What you have to do: Could you print every line from the first one of the records below through the line containing "STAGES + w // 2 + 1))", with both included and nothing else?

Data under study:
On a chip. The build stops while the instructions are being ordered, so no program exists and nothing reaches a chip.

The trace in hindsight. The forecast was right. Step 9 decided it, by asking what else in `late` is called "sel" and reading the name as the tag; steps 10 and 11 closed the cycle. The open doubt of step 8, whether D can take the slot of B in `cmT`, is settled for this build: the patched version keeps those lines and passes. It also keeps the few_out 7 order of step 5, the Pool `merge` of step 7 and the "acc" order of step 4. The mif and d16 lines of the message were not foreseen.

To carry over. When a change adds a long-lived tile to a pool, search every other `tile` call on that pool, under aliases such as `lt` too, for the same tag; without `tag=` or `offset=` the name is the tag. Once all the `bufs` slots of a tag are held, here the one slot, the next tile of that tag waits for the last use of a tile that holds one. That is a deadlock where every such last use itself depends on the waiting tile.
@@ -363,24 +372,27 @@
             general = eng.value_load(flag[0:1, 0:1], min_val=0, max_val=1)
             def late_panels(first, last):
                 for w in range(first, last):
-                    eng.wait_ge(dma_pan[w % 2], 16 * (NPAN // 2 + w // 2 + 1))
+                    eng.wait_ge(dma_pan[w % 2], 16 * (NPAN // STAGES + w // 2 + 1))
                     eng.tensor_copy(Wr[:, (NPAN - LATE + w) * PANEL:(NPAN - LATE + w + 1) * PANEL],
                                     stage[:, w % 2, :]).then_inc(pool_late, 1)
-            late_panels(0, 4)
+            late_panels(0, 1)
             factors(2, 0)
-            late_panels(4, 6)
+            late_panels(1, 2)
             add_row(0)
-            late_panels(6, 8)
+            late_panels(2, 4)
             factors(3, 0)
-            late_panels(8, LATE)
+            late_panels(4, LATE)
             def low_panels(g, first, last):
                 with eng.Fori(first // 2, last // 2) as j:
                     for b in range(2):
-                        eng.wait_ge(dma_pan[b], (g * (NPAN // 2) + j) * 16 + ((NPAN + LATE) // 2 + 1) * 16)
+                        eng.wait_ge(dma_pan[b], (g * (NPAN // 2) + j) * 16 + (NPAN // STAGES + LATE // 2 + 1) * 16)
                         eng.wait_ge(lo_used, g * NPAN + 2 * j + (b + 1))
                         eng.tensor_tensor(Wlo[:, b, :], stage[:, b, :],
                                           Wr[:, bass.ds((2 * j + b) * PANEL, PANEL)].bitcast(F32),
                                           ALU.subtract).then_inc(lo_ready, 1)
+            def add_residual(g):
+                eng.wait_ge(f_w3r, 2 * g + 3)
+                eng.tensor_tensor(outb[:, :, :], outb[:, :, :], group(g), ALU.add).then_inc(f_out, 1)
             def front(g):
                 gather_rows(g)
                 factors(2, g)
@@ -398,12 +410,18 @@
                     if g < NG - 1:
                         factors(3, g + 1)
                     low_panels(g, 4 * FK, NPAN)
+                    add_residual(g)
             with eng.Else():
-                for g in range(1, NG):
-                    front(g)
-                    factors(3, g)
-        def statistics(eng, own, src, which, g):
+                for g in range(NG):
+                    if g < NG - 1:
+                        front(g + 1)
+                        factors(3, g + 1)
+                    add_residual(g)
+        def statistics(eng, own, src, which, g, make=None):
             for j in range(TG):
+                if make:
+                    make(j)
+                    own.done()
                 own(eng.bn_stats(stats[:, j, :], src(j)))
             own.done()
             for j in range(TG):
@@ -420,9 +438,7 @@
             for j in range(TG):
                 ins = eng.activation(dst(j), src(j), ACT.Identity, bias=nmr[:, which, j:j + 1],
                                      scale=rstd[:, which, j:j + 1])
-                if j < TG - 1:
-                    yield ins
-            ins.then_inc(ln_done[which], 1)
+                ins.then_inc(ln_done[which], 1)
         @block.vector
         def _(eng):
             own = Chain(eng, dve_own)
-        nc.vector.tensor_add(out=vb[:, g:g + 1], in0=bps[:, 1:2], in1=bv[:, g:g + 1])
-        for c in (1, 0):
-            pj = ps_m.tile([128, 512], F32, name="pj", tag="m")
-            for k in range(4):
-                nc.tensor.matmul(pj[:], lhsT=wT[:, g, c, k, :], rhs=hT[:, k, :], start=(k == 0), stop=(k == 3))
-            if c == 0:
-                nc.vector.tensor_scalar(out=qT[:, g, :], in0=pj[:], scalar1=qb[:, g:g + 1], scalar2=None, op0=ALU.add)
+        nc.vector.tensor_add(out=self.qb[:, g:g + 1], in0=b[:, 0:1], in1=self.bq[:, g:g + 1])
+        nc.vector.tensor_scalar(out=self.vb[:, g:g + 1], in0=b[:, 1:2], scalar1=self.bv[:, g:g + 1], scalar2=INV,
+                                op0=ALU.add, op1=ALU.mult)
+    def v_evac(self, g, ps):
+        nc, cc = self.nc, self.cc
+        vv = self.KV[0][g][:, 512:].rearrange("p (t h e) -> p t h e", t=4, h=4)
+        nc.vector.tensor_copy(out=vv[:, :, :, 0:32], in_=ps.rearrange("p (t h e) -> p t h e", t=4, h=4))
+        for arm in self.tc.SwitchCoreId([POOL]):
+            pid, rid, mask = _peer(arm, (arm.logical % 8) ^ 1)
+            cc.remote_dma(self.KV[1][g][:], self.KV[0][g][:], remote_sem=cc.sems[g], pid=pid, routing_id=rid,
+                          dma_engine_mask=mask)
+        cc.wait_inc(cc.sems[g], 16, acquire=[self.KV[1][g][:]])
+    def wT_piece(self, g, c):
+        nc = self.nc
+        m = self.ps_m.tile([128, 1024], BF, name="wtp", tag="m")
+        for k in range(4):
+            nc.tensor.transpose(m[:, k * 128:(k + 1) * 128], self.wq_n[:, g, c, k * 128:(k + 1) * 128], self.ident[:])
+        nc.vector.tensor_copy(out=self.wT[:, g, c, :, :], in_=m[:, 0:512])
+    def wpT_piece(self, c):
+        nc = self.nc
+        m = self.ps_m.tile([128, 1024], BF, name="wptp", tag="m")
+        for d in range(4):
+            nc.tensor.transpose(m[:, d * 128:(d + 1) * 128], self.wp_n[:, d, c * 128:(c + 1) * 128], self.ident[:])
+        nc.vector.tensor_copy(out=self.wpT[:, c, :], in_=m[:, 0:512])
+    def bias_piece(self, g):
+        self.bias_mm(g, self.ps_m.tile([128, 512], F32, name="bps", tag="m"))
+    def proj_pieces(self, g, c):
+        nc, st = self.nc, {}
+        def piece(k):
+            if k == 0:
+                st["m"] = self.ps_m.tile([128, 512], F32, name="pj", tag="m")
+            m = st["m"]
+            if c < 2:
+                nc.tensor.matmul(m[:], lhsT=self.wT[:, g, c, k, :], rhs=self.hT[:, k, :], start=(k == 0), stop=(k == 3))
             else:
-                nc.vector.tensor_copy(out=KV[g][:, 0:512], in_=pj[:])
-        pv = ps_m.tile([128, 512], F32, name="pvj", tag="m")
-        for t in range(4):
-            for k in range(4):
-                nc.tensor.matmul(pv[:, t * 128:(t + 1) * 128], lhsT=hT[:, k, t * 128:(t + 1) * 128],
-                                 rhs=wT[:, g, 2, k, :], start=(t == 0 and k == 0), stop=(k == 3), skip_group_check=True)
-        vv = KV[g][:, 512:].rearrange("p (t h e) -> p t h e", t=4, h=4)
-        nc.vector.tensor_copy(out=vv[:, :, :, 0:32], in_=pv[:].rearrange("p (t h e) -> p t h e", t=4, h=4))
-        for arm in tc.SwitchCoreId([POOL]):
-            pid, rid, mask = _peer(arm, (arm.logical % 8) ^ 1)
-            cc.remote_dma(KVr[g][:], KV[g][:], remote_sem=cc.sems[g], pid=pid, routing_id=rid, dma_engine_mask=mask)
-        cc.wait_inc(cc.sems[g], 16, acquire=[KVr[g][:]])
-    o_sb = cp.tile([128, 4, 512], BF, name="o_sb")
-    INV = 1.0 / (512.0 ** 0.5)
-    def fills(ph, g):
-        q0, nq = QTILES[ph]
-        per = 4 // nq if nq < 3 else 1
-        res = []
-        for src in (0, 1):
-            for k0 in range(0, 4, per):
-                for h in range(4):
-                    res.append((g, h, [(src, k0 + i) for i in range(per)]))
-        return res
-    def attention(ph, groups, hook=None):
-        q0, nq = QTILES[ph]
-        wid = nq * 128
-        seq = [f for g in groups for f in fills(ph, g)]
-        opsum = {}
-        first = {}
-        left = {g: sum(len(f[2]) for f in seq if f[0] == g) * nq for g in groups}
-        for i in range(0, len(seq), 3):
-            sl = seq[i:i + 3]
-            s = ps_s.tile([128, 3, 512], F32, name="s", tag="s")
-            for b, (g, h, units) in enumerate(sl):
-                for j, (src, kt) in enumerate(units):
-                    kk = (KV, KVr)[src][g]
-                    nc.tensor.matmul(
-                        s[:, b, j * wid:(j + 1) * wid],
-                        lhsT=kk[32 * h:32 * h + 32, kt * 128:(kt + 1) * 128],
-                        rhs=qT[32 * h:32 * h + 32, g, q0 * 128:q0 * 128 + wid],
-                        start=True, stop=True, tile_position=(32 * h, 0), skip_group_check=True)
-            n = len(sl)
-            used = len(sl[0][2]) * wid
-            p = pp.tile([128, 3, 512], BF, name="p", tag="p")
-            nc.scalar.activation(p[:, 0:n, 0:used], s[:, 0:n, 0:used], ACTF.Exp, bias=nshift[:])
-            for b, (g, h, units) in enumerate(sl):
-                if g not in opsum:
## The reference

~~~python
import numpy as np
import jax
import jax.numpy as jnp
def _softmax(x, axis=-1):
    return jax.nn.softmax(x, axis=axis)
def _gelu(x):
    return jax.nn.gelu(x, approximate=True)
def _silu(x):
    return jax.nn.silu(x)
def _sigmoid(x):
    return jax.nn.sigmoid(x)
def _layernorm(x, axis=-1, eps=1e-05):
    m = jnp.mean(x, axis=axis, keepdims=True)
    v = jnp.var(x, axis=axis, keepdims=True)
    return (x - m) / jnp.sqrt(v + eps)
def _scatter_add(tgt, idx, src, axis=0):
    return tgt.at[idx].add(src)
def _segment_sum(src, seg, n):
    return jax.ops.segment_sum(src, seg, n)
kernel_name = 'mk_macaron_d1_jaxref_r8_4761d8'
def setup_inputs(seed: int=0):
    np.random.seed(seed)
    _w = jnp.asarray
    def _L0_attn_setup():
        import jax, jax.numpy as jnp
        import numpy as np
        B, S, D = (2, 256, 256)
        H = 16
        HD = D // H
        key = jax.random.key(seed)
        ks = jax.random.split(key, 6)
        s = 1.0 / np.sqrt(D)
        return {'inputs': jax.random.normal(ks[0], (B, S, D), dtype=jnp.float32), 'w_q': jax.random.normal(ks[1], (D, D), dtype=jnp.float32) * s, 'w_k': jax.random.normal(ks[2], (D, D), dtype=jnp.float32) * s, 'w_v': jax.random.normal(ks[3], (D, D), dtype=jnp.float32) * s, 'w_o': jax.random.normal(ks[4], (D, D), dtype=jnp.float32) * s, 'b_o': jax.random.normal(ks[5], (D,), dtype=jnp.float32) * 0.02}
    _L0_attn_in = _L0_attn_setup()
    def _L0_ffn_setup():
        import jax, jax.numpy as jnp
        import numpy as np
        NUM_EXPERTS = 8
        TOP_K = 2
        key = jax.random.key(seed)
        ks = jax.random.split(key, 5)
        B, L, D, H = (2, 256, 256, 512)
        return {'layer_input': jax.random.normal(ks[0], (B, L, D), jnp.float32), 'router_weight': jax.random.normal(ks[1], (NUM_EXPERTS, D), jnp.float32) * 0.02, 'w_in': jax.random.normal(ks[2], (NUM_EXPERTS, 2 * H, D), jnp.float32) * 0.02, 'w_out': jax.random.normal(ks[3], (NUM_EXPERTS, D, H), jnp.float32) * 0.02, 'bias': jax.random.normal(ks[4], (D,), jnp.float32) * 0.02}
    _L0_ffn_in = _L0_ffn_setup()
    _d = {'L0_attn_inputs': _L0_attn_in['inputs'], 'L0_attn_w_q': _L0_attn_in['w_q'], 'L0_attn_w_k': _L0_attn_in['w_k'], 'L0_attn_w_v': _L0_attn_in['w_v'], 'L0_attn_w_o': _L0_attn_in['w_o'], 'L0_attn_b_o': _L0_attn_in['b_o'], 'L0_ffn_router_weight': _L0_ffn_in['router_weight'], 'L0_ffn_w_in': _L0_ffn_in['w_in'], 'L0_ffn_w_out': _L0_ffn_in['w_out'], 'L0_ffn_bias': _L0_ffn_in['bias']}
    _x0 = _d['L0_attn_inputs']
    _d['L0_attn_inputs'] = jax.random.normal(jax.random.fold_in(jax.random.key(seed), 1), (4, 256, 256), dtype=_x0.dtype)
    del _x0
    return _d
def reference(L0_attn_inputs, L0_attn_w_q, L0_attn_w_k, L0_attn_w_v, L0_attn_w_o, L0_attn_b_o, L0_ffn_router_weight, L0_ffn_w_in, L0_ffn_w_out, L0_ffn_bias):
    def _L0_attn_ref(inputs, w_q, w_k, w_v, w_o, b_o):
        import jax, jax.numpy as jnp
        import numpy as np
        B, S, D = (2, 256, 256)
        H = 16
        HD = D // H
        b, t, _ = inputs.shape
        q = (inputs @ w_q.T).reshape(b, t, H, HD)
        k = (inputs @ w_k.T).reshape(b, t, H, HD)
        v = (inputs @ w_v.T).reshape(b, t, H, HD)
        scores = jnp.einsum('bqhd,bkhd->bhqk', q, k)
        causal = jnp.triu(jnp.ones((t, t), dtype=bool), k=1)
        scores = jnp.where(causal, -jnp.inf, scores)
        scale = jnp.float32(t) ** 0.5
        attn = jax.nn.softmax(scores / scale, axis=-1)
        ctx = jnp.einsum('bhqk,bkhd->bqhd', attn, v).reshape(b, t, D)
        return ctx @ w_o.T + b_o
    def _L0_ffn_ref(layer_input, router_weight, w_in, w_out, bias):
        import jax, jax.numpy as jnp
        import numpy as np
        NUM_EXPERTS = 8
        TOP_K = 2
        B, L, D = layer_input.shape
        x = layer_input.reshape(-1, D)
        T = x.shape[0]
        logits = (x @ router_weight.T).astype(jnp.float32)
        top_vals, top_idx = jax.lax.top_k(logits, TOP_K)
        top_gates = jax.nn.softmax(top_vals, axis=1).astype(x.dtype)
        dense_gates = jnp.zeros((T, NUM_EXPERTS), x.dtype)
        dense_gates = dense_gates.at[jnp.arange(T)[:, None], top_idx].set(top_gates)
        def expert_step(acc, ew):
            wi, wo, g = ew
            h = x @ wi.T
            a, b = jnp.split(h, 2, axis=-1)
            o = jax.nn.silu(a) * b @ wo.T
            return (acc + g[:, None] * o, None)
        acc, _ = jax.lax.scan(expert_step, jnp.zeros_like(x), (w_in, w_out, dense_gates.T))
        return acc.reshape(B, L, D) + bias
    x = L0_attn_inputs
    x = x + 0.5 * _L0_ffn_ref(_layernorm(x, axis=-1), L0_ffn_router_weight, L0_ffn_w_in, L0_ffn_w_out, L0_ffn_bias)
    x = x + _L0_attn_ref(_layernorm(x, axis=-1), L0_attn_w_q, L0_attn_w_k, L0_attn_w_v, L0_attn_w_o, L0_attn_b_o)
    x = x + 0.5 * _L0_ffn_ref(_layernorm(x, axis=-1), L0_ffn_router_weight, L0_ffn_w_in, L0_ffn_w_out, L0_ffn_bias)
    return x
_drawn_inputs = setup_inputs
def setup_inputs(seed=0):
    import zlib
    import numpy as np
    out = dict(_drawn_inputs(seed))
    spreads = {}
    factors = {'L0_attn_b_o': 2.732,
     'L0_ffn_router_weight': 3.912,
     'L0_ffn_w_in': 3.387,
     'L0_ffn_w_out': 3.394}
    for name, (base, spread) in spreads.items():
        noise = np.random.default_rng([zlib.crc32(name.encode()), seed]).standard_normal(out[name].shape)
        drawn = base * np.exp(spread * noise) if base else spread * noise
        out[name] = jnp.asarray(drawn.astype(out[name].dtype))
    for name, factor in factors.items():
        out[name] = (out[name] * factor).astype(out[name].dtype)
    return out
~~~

Finished task:
On a chip. The build stops while the instructions are being ordered, so no program exists and nothing reaches a chip.

The trace in hindsight. The forecast was right. Step 9 decided it, by asking what else in `late` is called "sel" and reading the name as the tag; steps 10 and 11 closed the cycle. The open doubt of step 8, whether D can take the slot of B in `cmT`, is settled for this build: the patched version keeps those lines and passes. It also keeps the few_out 7 order of step 5, the Pool `merge` of step 7 and the "acc" order of step 4. The mif and d16 lines of the message were not foreseen.

To carry over. When a change adds a long-lived tile to a pool, search every other `tile` call on that pool, under aliases such as `lt` too, for the same tag; without `tag=` or `offset=` the name is the tag. Once all the `bufs` slots of a tag are held, here the one slot, the next tile of that tag waits for the last use of a tile that holds one. That is a deadlock where every such last use itself depends on the waiting tile.
@@ -363,24 +372,27 @@
             general = eng.value_load(flag[0:1, 0:1], min_val=0, max_val=1)
             def late_panels(first, last):
                 for w in range(first, last):
-                    eng.wait_ge(dma_pan[w % 2], 16 * (NPAN // 2 + w // 2 + 1))
+                    eng.wait_ge(dma_pan[w % 2], 16 * (NPAN // STAGES + w // 2 + 1))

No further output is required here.